See the attached circuit and simulation. I suggest you use a TLC555 or other CMOS 555 timer. bjt (transistorized) 555 timers will be too power hungry. S1 is a normally open pushbutton switch. The size of C1 might need some adjustment, depending on how badly your switches bounce. R1 and R2 must be significantly smaller than R3 or the circuit may oscillate.

Note that I did not show a cap across the Vcc and GND pins of the 555 timer; an 0.1uF ceramic or poly metal film and 1uF or larger aluminum electrolytic are required.

[eta] Oops, I think the quiescent current is going to be a killer; could be up to around 350uA or 0.35mA. Back to the drawing board.

 

555 Bistable Multivibrator

Use a CMOS 555 and a series pass element such as a transistor. I didn't notice any current values, so a small transistor would probably work.

 

I didn't see Ifixit's reply nor yours before I posted the 555 circuit.

Ifixit, there are a couple of "sticky wickets" with your proposal:
1) The 10k pull-down resistors for S and R on the left F/F will mean a constant 0.9mA current from the supply. I think our OP is looking for extremely low quiescent current.
2) Our OP has only specified that the switch they're using is a N.O. momentary; changes to the type of switch may require an expensive redesign of the housing. Just a SWAG, but I'll bet they're using one of those SMT/SMD tactile pushbutton switches; inexpensive, compact, reliable, and don't seem to bounce much if at all. I have yet to see something like that available in SMT - but this may be a non-issue.

 

555 Bistable Multivibrator

Use a CMOS 555 and a series pass element such as a transistor. I didn't notice any current values, so a small transistor would probably work.

Bill,
The quiescent current is a killer for even CMOS 555's; it'd be somewhere around .2mA to .3mA for the timer alone. Transistors are just out the window due to the current requirements.

 

Hi dan at tsasystems.com,

Ifixit - can you expand a bit on your statement "You could use other CMOS parts in a similar maner"

74AC74, 74ACT74, 74HCT74 unless they are obsolete as well. S & R function are active low, which would alter the circuit a little.

 

We are using a tactile button pad. Normally Open contacts

Quiescent current draw is a very important parameter.

Circuit is in a handheld radiation detection monitor. These get left in the guard shack for days until pulled out and must turn on when needed. I cannot change operation procedure as the end users are mostly trained in their operational capabilities.

I will take some time to evaluate the 555 components but I think you all have answered most of my questions on them already.
I also have visited other threads where they are being discussed.

Sgt Wookie - good stuff you are offering up - and everyone else too. Thanks.

 

Bill,
The quiescent current is a killer for even CMOS 555's; it'd be somewhere around .2mA to .3mA for the timer alone. Transistors are just out the window due to the current requirements.

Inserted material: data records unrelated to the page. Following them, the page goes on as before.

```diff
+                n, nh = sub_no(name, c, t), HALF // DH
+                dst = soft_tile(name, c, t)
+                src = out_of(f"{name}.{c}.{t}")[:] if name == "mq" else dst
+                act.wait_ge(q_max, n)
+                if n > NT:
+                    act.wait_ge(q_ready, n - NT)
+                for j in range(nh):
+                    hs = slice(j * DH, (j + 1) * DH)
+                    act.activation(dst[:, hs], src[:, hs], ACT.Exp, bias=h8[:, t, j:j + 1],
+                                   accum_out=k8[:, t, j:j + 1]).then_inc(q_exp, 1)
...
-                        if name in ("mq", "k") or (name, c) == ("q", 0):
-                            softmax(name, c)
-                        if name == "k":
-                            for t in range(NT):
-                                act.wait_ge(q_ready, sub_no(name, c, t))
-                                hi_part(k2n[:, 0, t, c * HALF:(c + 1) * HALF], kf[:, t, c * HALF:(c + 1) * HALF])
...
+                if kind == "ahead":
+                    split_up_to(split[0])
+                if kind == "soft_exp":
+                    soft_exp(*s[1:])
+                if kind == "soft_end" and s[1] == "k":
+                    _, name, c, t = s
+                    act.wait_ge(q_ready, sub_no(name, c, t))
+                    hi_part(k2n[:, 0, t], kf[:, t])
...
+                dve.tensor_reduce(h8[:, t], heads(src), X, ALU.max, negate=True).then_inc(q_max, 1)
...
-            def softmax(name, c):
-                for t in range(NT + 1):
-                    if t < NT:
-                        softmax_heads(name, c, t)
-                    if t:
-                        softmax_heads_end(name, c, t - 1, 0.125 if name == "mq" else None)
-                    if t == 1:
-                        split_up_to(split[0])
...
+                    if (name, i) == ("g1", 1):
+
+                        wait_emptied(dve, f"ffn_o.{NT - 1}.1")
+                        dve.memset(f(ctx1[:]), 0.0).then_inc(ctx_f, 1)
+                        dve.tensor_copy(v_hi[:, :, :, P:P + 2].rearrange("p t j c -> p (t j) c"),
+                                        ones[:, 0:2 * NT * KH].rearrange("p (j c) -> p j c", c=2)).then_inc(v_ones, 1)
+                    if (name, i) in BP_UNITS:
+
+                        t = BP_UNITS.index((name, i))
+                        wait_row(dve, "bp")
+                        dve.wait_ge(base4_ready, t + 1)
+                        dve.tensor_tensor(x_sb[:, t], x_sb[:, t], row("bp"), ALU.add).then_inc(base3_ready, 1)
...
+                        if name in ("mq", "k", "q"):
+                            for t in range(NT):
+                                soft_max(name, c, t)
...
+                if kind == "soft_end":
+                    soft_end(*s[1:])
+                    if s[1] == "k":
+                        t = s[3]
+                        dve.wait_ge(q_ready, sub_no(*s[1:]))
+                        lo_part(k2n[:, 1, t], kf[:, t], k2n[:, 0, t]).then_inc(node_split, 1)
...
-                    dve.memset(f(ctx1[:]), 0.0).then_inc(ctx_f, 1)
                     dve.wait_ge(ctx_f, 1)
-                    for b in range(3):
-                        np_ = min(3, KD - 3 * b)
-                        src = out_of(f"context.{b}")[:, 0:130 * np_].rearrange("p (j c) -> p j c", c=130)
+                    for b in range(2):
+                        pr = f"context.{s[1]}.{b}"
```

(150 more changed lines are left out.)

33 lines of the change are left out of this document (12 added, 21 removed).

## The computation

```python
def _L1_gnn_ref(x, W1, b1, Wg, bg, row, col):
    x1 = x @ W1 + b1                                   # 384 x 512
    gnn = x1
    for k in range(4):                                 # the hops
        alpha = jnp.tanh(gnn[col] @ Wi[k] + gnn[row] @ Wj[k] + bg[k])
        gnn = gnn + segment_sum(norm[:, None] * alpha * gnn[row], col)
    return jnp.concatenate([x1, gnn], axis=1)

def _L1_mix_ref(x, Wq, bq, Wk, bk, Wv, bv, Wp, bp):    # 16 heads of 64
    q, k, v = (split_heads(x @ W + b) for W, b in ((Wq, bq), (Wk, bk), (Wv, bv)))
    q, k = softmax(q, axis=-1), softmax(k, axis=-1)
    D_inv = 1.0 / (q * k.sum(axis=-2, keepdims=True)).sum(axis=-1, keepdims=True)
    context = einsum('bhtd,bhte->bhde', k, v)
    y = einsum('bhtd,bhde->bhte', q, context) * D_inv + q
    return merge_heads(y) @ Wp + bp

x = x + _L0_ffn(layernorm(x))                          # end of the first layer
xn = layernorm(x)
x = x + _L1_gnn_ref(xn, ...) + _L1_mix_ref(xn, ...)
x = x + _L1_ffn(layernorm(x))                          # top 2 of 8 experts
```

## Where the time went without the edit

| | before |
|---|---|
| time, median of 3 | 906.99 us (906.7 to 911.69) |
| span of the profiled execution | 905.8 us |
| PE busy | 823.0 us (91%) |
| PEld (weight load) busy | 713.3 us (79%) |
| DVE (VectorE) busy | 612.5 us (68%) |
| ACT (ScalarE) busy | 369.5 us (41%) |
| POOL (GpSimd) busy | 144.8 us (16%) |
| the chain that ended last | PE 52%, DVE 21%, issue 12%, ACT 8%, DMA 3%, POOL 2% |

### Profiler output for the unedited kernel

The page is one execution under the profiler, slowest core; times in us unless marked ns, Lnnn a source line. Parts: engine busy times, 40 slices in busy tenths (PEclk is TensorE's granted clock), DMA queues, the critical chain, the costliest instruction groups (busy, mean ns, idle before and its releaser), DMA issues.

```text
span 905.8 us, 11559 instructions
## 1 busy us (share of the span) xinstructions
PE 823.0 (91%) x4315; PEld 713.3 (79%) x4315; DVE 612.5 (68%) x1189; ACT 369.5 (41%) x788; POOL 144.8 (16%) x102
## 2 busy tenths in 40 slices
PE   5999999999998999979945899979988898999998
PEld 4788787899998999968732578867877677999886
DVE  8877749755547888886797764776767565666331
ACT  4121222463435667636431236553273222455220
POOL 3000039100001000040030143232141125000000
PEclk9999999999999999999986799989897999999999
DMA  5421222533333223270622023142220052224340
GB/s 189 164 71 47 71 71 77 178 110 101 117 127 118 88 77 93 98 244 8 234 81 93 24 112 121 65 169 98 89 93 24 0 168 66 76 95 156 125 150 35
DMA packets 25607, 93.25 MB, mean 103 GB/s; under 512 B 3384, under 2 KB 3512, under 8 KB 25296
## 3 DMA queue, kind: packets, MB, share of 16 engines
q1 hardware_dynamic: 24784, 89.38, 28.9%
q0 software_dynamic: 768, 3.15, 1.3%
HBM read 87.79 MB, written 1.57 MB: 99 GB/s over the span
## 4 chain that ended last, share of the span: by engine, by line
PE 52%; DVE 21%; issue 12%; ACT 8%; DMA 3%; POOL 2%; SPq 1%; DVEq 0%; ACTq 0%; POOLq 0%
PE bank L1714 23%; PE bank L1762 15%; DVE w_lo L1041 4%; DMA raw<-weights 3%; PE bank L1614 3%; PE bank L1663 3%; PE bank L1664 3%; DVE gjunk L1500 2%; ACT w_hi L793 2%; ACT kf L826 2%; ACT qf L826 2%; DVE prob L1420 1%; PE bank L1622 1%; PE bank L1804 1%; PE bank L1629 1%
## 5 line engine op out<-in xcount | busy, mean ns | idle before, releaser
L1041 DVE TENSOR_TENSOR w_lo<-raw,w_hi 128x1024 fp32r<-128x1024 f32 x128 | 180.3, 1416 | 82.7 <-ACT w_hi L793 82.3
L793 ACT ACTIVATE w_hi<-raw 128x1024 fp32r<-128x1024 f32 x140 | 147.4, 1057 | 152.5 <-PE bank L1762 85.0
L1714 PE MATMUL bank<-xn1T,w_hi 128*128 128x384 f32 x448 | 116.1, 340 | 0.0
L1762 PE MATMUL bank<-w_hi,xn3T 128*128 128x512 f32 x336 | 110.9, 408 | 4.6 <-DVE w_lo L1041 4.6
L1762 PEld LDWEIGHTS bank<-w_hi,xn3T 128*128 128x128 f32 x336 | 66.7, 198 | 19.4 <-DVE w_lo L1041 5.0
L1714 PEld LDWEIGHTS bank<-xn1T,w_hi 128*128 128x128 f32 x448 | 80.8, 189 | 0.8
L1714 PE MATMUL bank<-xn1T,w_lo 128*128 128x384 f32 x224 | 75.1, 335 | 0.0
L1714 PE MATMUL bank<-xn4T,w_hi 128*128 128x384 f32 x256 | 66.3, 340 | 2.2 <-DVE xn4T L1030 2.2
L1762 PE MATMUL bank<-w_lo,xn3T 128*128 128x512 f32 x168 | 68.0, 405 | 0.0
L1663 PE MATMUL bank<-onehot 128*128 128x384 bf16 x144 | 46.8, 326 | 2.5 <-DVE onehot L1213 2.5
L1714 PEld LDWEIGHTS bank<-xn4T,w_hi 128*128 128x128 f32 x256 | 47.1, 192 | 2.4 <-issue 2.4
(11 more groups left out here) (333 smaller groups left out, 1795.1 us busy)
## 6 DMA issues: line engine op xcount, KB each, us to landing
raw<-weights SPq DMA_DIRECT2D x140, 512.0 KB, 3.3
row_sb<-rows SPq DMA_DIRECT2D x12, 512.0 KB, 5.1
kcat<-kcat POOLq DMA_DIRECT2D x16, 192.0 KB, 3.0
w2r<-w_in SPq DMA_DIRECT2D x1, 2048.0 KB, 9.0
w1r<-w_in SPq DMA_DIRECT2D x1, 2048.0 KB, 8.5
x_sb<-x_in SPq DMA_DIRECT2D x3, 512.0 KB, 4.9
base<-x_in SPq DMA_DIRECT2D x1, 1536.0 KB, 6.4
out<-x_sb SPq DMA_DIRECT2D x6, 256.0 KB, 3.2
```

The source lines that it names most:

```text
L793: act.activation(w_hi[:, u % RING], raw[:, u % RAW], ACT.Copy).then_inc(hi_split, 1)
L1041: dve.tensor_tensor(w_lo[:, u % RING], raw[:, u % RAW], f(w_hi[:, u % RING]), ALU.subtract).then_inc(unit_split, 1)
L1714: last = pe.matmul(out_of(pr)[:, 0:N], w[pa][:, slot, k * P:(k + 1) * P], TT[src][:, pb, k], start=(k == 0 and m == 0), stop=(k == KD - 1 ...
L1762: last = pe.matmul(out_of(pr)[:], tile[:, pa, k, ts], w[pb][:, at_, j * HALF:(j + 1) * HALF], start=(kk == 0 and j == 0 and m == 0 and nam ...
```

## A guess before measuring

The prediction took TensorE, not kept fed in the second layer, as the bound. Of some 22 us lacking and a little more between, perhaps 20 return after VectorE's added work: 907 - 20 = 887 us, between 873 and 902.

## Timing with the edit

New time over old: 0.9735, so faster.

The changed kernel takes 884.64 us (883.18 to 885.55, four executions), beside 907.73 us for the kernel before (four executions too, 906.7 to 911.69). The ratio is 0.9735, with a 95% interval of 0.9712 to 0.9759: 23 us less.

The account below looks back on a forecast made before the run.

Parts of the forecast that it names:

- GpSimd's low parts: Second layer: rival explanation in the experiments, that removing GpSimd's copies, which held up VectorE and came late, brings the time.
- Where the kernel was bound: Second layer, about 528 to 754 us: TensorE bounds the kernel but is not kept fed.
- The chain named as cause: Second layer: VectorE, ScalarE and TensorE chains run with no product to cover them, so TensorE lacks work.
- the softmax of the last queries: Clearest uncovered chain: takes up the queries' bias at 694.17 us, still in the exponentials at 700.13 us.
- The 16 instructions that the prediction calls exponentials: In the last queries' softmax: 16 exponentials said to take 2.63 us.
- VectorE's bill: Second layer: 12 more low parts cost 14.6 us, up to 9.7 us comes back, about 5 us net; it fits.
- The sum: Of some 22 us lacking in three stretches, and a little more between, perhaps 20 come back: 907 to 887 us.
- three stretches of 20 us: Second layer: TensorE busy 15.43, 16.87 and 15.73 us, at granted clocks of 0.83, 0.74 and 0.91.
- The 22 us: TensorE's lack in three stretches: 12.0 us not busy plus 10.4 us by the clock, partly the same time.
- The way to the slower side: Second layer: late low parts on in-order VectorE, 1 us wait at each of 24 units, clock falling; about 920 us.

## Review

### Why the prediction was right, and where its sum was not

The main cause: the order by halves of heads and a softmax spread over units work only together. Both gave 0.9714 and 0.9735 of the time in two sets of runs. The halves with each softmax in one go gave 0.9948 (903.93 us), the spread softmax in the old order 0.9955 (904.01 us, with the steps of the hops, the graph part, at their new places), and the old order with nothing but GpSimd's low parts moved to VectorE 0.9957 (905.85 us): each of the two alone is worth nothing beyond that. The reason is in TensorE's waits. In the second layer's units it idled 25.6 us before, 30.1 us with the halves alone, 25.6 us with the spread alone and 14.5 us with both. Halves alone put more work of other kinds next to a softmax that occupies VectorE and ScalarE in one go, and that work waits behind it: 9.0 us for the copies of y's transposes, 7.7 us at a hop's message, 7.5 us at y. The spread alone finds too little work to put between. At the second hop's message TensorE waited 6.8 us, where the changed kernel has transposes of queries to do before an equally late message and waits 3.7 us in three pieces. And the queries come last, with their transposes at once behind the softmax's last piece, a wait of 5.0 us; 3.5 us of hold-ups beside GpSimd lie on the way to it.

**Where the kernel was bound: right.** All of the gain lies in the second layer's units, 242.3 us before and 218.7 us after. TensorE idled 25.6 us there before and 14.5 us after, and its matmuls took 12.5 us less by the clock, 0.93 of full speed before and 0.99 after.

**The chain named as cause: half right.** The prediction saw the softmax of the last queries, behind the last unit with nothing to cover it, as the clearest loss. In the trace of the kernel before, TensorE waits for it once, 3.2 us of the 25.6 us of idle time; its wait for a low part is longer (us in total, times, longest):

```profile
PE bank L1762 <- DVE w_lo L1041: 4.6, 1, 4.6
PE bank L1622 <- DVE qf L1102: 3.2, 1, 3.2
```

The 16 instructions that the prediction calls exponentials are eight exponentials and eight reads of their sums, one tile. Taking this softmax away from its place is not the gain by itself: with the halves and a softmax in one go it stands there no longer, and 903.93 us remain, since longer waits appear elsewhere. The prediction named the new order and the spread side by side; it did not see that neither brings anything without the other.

Wookie, you can use a logic MOSFET with this circuit, and I've build circuits that worked for over 6 months using CMOS 555s and LEDs. It won't draw 0.1ma if you select really large resistors and a small capacitor. I figure between 1-10µa. Give me some credit please.

 

Bill, I'm just going by the datasheets. I've looked at the ICM7555 and the TLC555's - if you know of a CMOS 555 that has a specified quiescent drain current below 10uA then please tell me, because I can't find one. The ICM7555's quescent current isn't documented at 9v; just 5v and 15v, but doing a bit of extrapolating puts the worst case quiescent current at over 200uA.

In the CMOS versions I'm familiar with, the voltage divider resistors (for the threshold and trigger input levels) are around 100k each for 300k total; with a 9v supply that's 30uA right there.

With the kinds of products our OP's building, they have to be quite certain that they'll work when the button is pushed. The quiescent current simply must be documented in a manufacturer's current datasheet, and the part must not be end-of-life.

With a 300uA quiescent draw on a 500mAh battery, I calculated that the battery would last for 69.4 days before being exhausted. If they actually used the device during that time, battery life would be much shorter.

[eta]
Ok, a Fairchild CD4013B has a max 2uA quiescent current @ 25°C when Vdd=10v.
Maybe a bit of tweaking on Ifixit's circuit would do the trick.